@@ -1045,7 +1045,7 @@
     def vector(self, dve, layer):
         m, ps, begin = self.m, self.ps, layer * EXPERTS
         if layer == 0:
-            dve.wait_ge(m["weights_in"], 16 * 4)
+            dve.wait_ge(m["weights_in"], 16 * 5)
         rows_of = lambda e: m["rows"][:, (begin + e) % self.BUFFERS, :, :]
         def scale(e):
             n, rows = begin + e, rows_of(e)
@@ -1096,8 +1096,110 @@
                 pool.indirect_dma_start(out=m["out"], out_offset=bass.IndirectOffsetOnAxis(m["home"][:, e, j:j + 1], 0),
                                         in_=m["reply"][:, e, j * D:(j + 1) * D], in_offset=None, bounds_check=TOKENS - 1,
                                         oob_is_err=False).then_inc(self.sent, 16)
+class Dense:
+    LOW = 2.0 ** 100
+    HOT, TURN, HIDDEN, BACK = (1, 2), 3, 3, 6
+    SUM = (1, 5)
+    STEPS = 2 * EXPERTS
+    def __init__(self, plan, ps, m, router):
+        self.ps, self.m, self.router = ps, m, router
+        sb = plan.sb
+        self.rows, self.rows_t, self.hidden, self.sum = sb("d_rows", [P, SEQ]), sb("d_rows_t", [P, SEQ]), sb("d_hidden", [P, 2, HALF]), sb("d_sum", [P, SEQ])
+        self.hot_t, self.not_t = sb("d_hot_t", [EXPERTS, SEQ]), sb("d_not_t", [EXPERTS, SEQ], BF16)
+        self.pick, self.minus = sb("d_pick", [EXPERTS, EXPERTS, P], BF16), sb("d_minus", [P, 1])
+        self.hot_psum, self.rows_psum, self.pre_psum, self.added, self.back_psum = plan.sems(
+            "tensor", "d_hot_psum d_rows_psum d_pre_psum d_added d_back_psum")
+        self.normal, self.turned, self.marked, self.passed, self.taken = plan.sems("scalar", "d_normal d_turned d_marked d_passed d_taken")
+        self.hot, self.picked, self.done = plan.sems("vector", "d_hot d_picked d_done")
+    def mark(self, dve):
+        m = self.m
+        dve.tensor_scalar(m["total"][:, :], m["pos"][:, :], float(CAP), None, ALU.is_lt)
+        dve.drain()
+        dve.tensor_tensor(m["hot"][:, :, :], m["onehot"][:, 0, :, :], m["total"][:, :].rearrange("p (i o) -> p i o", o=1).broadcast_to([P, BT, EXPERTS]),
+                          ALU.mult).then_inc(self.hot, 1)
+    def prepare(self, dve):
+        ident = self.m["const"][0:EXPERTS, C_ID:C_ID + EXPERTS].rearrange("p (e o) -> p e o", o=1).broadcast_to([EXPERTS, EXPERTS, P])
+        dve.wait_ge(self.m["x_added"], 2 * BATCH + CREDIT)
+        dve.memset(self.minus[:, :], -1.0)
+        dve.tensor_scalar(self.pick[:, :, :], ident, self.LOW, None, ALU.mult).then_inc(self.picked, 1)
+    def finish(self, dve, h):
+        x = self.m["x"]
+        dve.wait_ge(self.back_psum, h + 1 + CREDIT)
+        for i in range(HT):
^^^^^^^^^^^^^^^^
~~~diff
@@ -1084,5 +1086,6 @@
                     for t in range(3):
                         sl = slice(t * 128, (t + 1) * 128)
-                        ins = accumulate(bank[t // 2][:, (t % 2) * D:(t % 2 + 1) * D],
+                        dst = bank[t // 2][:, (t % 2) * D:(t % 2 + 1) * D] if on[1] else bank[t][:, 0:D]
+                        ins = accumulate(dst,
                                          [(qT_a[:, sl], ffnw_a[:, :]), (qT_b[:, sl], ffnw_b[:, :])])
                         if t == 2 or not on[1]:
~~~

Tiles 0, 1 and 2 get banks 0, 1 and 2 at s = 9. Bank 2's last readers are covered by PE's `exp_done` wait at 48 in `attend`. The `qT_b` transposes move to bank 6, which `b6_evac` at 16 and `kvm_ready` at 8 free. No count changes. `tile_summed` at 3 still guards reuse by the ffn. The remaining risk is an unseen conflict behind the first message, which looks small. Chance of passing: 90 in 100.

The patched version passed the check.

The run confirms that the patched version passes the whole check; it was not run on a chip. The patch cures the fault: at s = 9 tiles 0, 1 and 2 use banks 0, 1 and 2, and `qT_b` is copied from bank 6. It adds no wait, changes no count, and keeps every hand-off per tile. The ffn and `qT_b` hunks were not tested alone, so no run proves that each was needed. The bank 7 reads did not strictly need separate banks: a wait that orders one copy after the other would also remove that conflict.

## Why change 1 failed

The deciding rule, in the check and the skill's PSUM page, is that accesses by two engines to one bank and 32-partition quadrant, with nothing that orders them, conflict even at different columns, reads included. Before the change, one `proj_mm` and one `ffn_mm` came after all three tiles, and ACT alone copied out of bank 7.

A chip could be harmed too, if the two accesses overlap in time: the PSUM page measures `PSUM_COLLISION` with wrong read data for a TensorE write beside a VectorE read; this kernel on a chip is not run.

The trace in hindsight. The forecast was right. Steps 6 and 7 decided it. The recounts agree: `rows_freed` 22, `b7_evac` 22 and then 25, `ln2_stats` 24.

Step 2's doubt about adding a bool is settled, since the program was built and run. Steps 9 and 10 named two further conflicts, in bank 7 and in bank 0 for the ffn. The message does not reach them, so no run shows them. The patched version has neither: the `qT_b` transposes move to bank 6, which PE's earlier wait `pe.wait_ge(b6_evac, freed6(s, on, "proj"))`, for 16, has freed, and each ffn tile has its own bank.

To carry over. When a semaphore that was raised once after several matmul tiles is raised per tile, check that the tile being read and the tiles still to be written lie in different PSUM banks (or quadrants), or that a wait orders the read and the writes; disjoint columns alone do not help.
^^^^^^^^^^^^^^^^
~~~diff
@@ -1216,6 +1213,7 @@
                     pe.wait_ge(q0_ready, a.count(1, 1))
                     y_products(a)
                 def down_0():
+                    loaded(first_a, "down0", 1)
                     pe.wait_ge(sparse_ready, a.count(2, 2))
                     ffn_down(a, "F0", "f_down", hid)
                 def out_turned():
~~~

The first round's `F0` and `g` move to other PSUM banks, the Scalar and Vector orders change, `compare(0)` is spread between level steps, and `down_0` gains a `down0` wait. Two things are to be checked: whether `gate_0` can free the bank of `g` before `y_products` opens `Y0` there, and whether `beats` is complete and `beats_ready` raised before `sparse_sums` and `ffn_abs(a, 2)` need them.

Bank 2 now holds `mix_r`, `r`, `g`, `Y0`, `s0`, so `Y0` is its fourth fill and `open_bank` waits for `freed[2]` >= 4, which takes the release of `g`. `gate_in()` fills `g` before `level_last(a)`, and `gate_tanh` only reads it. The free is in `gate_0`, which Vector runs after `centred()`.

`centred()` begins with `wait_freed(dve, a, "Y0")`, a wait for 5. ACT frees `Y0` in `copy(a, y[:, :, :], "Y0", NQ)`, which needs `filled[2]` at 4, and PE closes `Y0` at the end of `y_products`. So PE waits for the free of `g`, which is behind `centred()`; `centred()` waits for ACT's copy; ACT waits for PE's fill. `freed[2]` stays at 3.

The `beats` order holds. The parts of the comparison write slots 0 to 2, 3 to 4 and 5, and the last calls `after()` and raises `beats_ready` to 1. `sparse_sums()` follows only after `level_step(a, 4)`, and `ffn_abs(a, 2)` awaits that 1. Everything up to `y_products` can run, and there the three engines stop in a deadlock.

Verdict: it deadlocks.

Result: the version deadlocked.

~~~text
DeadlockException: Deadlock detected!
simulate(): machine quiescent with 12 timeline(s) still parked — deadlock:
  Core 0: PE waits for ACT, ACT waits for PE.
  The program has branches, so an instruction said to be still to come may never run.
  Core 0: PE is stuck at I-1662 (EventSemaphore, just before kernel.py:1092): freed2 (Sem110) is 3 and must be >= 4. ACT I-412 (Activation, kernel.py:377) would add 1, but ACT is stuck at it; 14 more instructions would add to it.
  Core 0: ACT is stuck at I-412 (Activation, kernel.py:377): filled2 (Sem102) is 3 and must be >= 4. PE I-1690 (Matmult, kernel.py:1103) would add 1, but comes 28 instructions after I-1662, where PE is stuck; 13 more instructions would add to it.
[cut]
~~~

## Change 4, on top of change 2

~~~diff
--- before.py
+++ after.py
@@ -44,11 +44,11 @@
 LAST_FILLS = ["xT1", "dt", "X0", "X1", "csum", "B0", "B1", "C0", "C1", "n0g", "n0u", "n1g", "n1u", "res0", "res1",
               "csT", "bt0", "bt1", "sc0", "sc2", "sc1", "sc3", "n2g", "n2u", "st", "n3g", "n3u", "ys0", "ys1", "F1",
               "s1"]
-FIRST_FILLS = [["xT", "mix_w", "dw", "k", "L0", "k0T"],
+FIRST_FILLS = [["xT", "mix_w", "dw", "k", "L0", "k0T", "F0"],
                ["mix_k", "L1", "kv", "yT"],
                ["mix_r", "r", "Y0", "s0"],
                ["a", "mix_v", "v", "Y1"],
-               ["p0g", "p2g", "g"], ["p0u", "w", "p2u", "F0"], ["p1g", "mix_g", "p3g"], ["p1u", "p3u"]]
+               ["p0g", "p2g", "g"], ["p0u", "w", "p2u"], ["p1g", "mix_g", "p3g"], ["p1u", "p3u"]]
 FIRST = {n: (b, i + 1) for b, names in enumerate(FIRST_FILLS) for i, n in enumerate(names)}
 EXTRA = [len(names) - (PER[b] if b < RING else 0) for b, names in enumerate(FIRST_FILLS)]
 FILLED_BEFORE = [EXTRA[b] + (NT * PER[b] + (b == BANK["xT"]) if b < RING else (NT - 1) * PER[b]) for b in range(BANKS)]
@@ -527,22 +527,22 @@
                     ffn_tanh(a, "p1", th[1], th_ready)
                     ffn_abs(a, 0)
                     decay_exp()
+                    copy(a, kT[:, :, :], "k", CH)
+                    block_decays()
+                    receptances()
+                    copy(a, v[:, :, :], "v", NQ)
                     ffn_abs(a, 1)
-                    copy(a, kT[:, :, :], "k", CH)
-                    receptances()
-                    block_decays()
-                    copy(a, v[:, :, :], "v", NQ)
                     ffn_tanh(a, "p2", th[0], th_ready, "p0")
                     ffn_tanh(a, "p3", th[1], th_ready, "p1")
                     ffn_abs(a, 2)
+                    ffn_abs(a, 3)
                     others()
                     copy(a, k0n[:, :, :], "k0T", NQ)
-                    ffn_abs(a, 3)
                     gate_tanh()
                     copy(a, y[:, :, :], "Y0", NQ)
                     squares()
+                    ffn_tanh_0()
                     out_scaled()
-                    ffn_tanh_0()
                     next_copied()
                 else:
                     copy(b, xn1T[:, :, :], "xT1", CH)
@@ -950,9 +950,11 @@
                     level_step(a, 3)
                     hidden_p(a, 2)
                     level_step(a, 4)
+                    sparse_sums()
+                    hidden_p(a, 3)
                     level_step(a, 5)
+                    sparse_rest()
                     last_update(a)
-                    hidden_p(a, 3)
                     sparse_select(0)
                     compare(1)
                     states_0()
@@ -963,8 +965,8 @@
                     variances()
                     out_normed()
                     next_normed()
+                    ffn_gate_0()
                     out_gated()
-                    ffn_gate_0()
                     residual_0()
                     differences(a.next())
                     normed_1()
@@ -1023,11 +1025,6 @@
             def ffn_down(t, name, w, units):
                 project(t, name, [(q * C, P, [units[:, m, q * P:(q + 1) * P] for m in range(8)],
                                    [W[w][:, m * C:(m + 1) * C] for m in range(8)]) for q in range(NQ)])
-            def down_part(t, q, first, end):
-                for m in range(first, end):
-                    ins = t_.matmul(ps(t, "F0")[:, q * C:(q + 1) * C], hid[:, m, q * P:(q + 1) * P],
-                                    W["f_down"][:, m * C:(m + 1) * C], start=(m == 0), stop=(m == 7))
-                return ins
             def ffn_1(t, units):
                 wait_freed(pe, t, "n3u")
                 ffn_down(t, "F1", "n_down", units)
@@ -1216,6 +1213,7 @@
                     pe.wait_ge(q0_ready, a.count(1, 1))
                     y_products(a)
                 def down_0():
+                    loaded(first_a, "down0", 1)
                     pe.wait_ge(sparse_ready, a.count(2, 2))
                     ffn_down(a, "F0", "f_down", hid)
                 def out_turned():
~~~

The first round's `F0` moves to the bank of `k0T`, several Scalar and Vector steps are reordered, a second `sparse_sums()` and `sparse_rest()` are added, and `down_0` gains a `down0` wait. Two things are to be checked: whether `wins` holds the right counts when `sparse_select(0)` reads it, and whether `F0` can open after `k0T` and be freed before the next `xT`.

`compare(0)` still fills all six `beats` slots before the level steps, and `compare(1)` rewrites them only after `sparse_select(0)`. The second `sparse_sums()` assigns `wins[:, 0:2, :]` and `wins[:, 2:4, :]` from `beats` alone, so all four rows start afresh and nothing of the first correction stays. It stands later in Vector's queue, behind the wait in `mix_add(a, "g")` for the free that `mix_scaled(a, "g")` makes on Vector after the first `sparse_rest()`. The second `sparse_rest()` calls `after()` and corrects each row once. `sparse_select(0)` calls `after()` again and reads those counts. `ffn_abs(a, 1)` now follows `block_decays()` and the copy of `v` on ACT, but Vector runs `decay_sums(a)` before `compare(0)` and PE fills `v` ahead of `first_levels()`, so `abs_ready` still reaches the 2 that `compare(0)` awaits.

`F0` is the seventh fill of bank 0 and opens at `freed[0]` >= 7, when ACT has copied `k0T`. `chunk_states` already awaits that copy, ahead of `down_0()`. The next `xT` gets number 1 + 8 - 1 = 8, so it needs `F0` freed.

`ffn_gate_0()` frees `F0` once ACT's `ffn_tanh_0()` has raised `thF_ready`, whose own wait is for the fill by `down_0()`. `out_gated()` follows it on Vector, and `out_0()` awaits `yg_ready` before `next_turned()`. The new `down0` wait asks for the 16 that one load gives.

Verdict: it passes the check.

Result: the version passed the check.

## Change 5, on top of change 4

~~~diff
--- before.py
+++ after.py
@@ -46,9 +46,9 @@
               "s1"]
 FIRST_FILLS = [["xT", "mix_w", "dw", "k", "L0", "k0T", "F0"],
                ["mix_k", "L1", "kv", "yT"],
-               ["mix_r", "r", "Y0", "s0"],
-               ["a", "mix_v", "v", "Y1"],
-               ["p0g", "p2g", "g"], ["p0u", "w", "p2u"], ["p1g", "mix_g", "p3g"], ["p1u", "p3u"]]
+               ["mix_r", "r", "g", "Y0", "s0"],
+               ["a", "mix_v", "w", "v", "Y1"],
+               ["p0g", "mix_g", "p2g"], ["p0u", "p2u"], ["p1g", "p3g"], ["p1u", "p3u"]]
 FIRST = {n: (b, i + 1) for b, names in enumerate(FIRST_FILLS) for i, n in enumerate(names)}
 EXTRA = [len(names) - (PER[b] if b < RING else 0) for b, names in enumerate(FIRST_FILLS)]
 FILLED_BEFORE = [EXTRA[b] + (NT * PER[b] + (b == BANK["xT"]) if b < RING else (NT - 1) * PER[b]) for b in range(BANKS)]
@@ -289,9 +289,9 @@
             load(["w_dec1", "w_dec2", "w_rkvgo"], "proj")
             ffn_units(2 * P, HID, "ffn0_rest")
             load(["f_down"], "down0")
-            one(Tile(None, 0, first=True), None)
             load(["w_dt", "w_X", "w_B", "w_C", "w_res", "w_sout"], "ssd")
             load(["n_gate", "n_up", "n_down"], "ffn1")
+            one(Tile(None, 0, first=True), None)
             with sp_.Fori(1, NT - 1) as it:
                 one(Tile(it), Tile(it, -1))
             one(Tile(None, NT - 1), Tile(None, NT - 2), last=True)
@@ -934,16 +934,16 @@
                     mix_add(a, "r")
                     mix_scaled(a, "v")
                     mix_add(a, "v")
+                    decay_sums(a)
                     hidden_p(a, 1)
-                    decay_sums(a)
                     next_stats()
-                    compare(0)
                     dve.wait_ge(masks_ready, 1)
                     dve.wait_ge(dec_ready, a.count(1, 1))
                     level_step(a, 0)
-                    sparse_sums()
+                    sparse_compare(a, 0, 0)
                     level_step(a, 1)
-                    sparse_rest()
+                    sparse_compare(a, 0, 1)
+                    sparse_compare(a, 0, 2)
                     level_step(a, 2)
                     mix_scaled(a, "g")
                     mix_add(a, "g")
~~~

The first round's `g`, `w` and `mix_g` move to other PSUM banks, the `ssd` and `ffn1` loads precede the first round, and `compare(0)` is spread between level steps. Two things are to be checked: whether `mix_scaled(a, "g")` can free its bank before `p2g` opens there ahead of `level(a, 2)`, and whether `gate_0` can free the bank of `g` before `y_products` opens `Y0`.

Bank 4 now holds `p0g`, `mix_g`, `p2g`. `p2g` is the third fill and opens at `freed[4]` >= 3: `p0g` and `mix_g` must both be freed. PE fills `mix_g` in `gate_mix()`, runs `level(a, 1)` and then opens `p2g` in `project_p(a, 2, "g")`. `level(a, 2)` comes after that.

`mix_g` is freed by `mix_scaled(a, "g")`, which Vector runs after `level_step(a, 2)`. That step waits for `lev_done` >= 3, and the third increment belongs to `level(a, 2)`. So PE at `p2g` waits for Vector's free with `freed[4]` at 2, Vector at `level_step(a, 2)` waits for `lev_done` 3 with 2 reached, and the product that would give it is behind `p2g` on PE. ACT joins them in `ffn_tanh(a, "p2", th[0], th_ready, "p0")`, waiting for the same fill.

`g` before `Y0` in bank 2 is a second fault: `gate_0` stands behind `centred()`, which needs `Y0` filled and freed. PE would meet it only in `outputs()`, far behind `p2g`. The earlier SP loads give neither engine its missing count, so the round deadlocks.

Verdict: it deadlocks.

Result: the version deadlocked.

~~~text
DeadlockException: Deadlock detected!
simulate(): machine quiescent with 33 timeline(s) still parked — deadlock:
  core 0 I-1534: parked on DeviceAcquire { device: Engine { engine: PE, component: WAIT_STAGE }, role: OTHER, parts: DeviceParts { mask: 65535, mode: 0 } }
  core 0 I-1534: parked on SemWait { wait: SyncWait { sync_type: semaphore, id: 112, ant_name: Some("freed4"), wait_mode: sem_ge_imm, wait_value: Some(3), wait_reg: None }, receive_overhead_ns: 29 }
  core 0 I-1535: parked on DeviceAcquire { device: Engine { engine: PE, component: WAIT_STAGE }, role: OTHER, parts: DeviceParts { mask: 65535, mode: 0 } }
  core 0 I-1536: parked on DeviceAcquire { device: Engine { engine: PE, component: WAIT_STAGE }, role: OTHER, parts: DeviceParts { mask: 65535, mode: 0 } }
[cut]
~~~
^^^^^^^^^^^^^^^^
What the task requires: Provide only the number of lines above that contain the word "more".

Task answer: 2